Der oben genannte Gesetzentwurf schafft die notwendige Grundlage für den Erhalt der HOAI als Rechtsverordnung. Deren zeitnahe Anpassung ist nach dem Urteil des Europäischen Gerichtshofs (EuGH) vom 4.7.2019 notwendig geworden.
Begründet hat der EuGH die Europarechtswidrigkeit der verbindlichen Mindestsätze ausschließlich mit der Erwägung, dass in Deutschland Planungsleistungen auch von Dienstleistern erbracht werden dürfen, die nicht ihre fachliche Eignung nachweisen müssen (Rn. 92). Auch für die Vornahme der Leistungen, die diesen Mindestsätzen unterliegen, müssten aus Sicht des Gerichthofs „Mindestgarantien gelten, die die Qualität dieser Leistungen gewährleisten können“ (Rn. 92). Hierin liege eine sogenannte Inkohärenz.
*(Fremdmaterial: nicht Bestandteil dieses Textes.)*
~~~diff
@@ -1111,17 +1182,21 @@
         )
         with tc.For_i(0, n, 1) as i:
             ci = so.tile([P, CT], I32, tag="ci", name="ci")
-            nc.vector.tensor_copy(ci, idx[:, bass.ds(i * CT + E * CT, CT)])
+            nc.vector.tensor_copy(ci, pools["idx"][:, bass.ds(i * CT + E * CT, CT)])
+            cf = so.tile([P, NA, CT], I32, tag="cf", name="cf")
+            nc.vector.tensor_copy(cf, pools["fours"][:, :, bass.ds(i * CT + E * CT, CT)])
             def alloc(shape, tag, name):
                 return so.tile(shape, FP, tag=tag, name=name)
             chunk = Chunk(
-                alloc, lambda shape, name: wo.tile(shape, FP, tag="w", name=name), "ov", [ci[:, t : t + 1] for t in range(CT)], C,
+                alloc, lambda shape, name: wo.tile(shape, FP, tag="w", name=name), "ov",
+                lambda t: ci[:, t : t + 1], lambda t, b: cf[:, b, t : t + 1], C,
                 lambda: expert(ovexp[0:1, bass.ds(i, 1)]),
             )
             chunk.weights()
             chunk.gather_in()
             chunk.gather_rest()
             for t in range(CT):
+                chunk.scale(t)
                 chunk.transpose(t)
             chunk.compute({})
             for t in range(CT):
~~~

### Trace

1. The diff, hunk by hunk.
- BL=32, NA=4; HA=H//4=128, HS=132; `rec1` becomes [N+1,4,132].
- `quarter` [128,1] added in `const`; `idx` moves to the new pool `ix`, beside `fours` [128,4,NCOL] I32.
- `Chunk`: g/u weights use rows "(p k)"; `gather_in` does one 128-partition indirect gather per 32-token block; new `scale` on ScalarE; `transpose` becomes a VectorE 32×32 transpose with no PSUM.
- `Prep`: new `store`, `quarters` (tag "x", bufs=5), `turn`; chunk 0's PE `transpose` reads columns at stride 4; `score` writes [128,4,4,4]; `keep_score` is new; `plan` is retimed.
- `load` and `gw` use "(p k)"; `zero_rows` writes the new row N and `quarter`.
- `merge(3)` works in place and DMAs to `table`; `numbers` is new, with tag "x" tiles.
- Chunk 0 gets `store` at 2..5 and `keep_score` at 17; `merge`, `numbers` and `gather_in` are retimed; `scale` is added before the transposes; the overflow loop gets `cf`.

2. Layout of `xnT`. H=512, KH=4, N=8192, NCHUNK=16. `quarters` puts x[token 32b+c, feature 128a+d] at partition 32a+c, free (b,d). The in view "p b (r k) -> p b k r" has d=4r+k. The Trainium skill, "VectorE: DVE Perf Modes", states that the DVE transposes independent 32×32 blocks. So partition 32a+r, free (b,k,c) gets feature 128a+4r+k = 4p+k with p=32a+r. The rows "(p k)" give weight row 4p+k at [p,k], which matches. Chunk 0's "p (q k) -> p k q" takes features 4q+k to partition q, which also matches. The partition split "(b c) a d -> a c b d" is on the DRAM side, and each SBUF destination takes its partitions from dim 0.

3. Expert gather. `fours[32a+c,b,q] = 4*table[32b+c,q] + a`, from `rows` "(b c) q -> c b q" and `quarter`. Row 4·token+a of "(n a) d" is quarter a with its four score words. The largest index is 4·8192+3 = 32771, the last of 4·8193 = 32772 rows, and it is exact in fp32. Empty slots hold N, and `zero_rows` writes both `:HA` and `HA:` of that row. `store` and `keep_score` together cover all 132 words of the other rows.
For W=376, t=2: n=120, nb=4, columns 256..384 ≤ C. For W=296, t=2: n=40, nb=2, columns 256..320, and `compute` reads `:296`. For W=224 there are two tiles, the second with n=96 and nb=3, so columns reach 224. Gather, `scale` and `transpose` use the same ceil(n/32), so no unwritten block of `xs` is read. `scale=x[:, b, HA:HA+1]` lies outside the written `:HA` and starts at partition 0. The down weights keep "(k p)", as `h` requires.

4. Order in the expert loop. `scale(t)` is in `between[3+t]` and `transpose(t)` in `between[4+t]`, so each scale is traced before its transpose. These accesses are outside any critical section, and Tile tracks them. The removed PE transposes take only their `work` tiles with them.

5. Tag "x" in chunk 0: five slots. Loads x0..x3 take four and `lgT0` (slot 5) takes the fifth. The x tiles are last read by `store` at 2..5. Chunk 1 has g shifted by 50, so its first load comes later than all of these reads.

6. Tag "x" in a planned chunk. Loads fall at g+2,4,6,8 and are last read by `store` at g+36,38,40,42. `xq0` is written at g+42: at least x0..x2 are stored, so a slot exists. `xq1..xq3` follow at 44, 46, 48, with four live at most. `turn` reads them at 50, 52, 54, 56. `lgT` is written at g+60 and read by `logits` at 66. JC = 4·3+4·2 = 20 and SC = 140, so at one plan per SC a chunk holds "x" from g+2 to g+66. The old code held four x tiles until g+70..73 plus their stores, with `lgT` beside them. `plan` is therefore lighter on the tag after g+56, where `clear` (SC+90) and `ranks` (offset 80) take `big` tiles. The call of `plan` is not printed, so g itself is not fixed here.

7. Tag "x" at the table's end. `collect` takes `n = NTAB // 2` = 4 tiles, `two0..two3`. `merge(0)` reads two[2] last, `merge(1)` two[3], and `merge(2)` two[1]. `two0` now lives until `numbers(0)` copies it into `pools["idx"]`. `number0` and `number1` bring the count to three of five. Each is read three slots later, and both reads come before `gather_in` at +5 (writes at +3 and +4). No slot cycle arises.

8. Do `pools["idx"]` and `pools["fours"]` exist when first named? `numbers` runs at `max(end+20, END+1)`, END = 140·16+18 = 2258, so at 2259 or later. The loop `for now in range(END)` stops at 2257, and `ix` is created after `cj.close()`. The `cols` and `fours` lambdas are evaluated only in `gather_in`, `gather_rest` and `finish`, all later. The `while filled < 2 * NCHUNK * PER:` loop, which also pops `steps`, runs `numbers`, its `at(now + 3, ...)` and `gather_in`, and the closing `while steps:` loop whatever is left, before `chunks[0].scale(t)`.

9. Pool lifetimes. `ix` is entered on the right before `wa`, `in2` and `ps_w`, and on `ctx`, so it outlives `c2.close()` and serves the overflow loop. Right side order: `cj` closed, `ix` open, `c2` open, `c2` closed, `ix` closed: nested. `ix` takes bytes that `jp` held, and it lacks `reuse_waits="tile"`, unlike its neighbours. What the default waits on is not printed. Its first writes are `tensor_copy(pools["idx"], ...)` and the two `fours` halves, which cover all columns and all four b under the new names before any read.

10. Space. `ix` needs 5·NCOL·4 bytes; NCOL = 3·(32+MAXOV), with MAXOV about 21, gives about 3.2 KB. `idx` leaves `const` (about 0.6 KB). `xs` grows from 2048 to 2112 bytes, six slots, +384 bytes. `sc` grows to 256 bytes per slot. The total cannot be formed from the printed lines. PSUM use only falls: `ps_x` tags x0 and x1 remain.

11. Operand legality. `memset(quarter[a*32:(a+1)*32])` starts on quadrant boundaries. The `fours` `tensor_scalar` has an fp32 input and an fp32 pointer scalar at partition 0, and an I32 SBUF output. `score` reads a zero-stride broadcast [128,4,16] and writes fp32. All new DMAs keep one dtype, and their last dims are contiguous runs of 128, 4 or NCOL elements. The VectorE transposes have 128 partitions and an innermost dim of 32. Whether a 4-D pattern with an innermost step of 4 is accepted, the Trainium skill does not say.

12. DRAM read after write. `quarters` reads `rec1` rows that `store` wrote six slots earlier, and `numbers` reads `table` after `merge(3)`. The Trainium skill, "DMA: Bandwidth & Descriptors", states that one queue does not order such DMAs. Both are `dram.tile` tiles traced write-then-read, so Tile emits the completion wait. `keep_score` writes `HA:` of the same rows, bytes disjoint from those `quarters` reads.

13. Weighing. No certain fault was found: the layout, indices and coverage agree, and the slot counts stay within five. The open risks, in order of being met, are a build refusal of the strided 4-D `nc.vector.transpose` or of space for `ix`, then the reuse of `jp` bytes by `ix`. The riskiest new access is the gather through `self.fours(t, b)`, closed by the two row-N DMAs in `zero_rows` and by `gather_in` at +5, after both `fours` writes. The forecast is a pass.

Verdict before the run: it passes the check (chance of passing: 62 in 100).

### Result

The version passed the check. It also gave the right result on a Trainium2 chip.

Dieser Aspekt sollte unabhängig von der jetzt anstehenden Änderung des ArchLG und der HOAI in der nächsten Legislaturperiode weiterverfolgt werden. Aber auch im Übrigen kann die Anpassung der HOAI an das EuGH-Urteil nur ein erster Schritt sein. Eine Aktualisierung der Leistungsbilder insbesondere im Hinblick auf zunehmend digitale Planungen (BIM) ist ebenso erforderlich wie eine Überprüfung der derzeitigen, seit 2013 unveränderten Tafelwerte. Beides bedarf umfangreicher Vorbereitungen und sollte daher ebenfalls für die nächste Legislaturperiode vorgesehen werden.
Unabhängig davon nehmen wir zum vorliegenden Gesetzentwurf wie folgt Stellung:
Wir befürworten das im Regierungsentwurf vorgesehene Modell, die derzeitigen Honorartafeln zukünftig als Honorarorientierung auszugestalten. Auch im Übrigen halten wir den Entwurf für eine gute Grundlage für die durch das EuGH-Urteil notwendig gewordene Anpassung der HOAI sowie des hiermit im Zusammenhang stehenden Rechtsrahmens. Wir danken der Bundesregierung, insbesondere dem Bundesministerium für Wirtschaft und Energie, dem Bundesministerium des Innern, für Bau und Heimat sowie dem Bundesministerium für Verkehr und digitale Infrastruktur für die geleistete Arbeit. Dies bezieht sich insbesondere auch auf die gegenüber dem ursprünglichen Referentenentwurf vorgenommenen Änderungen, die aus unserer Sicht zu einer erheblichen Verbesserung geführt haben. Dies gilt ungeachtet dessen, dass unsere Vorschläge, die wir weiterhin für zielführend halten, nicht vollumfänglich berücksichtigt worden sind.
Zu Artikel 1
Änderung des Gesetzes zur Regelung von Ingenieur- und Architektenleistungen
Die Planerorganisationen hatten ursprünglich gefordert, im ArchLG eine Ermächtigungsgrundlage zu schaffen, um in der HOAI hinsichtlich des Honorars eine allgemeine Angemessenheitsregelung vorsehen zu können, wie sie in der Steuerberatervergütungsverordnung und dem Rechtsanwaltsvergütungsgesetz enthalten ist. Während der Verband der privaten Bauherren (VPB) dieses Anliegen nachdrücklich unterstützte, stieß es bei den Vertretern der öffentlichen Auftraggeber auf Bedenken. Auch der vorliegende Regierungsentwurf sieht eine solche Regelung nicht vor.
- 1 Abs. 1 Satz 2 und 3 ArchLG-E übernehmen jetzt aber auf die Honorartafeln der HOAI bezogene Formulierungen aus dem derzeitigen ArchLG, wonach bei der Bestimmung der Honorartafeln zur Honorarorientierung den berechtigten Interessen der Ingenieure und Architekten und der zur Zahlung Verpflichteten Rechnung zu tragen ist und diese an der Art und dem Umfang der Aufgabe sowie an der Leistung des Ingenieurs oder Architekten auszurichten sind. Laut Gesetzesbegründung betonen die beiden Sätze, dass die Honorartafeln eine Orientierung für eine angemessene Honorarhöhe bieten sollen.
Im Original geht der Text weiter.